На следующий день начальник полиции подполковник Ефимов встретился с Аристовым у него дома, в кухне, где Катя приготовила чай.
— А кто она такая, эта девица, Дмитрий Иванович? - спросила Катя, придвигая к Ефимову тарелку с печеньем. - Местная?
— Никто в больнице ее не признал. Мои — тоже. Лемешев, который ее оперировал, сказал, что кого-то она ему напоминает, но вспомнить так и не смог. Говорит, смутно все. А вам она не показалась знакомой, Павел Сергеевич?
— Не было возможности ее разглядывать — темнота, туман... да и произошло все буквально за секунду-две...
Начальник полиции вздохнул.
— И кому пришло в голову стрелять в директора музея? - сказала Катя. - Ну не девяностые же у нас на дворе...
— Похоже, стреляли вовсе не в Павла Сергеевича, - сказал Ефимов. - А вот кто эта дамочка — вопрос. Голая! На лодке! Откуда она взялась? На том берегу и лодок-то никогда не бывало. У вас в музее не пропадало оружие, Павел Сергеевич? «Мосинки» у вас есть?
— Есть две штуки. Но они у нас все холощеные, Митя. Проверим, конечно.
— Странная история, - сказал Ефимов. - Все странно. Кто? Откуда? Почему? И ни одного ответа. Павел Сергеевич, может, сходите в больничку да глянете на эту дамочку? Поговорите с Лемешевым. Мало ли. Вдруг узнаете. Или мысль какая-нибудь появится...
Аристов кивнул.
Когда начальник полиции ушел, Катя сказала:
— Па, на тебе лица нет. Позвать Лерочку?
После смерти жены Аристов встречался с молодой женщиной Валерией, Лерочкой, милой матерью-одиночкой, которая служила в музее бухгалтером.
— Что случилось на самом деле, па?
— Сам не понимаю. Иди домой, милая, спокойной ночи.
Павел Сергеевич действительно не знал, что происходит, и был встревожен.
Он и впрямь плохо разглядел лицо незнакомки — оно казалось смазанным из-за скорости происходившего, однако именно ее облик не давал покоя, пробуждая в памяти события, забвение которых было бы равнозначно утрате чего-то очень важного, чего-то глубинного, подлинного, без чего существо Аристова лишилось бы сущности.

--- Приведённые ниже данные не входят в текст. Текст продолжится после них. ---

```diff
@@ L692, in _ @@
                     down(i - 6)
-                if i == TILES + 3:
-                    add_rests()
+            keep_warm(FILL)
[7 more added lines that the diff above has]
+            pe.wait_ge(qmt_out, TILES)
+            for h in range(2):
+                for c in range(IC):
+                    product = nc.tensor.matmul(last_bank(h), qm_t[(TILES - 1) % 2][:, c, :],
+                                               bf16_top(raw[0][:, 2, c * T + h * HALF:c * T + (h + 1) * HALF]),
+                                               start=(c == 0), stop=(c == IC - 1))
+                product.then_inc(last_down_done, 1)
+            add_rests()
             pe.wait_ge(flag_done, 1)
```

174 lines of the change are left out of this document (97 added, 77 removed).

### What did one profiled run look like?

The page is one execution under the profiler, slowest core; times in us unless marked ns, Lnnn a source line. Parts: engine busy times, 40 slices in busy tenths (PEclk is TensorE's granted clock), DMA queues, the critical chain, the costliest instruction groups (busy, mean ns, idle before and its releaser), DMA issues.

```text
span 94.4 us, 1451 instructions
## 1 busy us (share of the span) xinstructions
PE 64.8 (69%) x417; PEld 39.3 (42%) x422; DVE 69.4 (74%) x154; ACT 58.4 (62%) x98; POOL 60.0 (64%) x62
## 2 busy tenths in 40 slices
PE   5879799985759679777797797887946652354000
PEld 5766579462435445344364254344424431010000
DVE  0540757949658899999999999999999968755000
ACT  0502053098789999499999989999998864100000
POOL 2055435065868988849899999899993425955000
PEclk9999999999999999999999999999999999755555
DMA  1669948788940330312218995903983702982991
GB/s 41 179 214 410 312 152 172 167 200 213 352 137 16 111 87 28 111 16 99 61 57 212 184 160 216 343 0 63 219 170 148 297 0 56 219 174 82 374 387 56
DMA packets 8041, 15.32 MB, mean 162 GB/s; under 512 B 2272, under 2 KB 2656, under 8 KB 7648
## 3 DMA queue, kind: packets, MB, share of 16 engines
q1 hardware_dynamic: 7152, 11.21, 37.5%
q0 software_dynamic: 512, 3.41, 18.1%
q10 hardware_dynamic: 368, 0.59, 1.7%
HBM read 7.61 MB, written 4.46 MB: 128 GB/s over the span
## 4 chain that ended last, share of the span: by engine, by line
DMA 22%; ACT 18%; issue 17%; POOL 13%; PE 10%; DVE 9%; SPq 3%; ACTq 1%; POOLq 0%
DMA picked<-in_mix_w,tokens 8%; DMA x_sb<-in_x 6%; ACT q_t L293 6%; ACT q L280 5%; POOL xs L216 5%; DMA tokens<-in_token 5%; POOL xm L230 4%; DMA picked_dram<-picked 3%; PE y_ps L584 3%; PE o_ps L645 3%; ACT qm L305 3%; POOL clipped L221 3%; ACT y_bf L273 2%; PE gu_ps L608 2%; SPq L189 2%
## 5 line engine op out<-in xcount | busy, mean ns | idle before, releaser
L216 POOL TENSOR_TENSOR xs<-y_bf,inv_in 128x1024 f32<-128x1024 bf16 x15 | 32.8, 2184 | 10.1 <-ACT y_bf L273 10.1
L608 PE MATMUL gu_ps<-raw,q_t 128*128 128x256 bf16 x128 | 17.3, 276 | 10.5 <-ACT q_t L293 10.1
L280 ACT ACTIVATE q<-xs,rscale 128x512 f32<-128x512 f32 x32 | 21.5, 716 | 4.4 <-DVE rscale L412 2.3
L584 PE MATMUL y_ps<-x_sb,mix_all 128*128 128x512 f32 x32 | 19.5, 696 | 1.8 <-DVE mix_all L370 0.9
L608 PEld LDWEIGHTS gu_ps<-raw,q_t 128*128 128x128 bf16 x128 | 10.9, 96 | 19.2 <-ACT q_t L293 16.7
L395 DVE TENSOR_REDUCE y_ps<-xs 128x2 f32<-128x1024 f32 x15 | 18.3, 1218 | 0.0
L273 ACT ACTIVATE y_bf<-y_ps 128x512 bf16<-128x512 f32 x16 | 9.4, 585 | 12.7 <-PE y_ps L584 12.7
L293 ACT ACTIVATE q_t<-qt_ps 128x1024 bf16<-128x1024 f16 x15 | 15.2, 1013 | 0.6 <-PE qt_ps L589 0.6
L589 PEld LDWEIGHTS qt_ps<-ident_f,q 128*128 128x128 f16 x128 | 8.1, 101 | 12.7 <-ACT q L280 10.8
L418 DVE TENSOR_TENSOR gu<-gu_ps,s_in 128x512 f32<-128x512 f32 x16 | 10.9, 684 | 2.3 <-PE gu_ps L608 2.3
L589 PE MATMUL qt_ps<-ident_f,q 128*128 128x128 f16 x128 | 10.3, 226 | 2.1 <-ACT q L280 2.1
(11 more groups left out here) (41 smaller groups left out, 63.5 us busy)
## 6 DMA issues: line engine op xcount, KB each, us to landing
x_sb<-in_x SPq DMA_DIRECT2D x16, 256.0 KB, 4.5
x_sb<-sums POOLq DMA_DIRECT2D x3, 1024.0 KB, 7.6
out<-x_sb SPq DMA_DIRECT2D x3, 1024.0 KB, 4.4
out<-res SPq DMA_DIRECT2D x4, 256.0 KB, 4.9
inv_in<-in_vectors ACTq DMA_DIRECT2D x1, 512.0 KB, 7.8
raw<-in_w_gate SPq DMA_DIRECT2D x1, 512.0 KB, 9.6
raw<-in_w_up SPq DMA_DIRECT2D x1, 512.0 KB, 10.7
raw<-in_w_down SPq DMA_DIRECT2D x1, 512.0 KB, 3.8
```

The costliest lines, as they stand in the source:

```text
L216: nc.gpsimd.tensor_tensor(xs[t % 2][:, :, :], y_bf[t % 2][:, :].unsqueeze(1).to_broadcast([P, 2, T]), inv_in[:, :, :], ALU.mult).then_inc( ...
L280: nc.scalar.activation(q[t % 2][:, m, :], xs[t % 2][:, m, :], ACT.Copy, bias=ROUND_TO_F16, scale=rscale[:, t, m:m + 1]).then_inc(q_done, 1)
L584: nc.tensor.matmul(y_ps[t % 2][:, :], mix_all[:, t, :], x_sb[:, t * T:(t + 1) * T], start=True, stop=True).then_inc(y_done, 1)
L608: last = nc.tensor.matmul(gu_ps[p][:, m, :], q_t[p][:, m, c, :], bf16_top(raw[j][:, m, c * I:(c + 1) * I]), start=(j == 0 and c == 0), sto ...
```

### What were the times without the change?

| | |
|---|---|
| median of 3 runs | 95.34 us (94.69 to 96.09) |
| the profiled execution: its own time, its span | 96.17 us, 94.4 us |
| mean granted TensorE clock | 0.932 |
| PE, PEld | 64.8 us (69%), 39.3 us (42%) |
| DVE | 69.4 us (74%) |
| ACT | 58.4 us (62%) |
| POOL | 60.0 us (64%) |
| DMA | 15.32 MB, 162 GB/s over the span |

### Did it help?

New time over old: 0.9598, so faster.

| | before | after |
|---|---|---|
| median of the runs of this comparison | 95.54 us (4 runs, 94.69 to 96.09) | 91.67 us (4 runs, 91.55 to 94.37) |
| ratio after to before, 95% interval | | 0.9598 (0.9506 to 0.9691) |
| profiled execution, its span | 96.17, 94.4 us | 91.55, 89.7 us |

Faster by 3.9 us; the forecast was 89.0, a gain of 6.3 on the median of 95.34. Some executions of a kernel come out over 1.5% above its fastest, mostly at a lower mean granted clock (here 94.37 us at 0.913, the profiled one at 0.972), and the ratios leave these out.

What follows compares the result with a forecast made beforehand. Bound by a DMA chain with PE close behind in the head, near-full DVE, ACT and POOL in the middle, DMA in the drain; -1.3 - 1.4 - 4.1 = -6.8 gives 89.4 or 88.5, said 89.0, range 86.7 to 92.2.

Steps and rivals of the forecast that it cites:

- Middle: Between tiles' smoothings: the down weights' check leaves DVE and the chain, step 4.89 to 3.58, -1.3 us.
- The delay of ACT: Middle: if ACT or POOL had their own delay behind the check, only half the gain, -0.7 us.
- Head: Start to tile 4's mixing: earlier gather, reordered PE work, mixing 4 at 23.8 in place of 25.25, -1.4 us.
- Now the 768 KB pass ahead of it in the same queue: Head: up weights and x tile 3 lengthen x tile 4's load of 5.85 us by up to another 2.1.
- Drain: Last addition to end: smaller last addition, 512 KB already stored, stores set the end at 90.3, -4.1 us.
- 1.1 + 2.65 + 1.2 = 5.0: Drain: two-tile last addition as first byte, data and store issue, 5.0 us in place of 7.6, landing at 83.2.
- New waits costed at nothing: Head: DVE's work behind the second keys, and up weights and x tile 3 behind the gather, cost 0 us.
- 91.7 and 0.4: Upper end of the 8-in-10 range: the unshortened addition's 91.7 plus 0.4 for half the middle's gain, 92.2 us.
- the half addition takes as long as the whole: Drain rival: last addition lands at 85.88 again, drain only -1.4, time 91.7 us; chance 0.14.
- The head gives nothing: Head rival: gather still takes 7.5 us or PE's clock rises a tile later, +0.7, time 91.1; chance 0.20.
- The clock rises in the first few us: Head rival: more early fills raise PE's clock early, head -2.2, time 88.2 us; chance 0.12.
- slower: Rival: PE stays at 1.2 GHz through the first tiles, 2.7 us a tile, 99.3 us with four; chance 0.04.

В юности он считал себя прохладным человеком, разумным, даже расчетливым эгоистом, старающимся, однако, никогда не забывать о правилах приличия.
Когда мать порвала с отцом и уехала из городка, он вежливо посочувствовал отцу, заметив, что мать поступила несправедливо. Однако Сергей Сергеевич, известный в округе гинеколог, невозмутимо ответил: «Жизнь сложнее наших представлений о ней. Дважды два, конечно, четыре, но иногда бывает и пять, и синий верблюд. Ну а что до справедливости... когда-нибудь и я сживусь с мыслью, что прощение превыше справедливости...»
И в старших классах, и в университете Павел Аристов не знал отбоя от женщин, хотя никто не назвал бы красавцем этого двухметрового большеносого парня. Но его улыбка, его быстрый ум, его ловкие и точные движения заставляли забывать о тяжелой челюсти и резких чертах лица. А еще он умел хорошо одеваться: работая три ночи в неделю кочегаром, он все заработанные деньги относил лучшему портному, какого только мог себе позволить. Заведующая кафедрой, моложавая пышка Инна Николаевна, называла его грациальным и с огромным удовольствием делила с ним постель. Под ее руководством он писал диссертацию о средневековой истории родного городка, и все прочили ему прекрасное будущее.
При этом Павел без раздумий изменял любовнице, если подворачивался случай, а друзьям с прохладной улыбкой отвечал: «Любовь, как известно, исключение из правил, а я — человек правил».
Приезжая на каникулы к отцу, он гулял с Ольгой Мизери, бледной рыжеволосой пятнадцатилетней красавицей, и кокетничал с ее младшей сестрой Ириной, но, как ни странно, никогда не давал себе воли в этих отношениях. Может быть, потому, что не хотел осоложнять жизнь отца, после развода оставшегося один на один с соединенной мощью провинциального общественного мнения, не спускавшего глаз с одинокого видного мужчины. А возможно, рассчитывал в будущем на жену, на роль которой провинциальная красавица Ольга Мизери, смирная и неглупая девушка, казалось, подходила как нельзя лучше.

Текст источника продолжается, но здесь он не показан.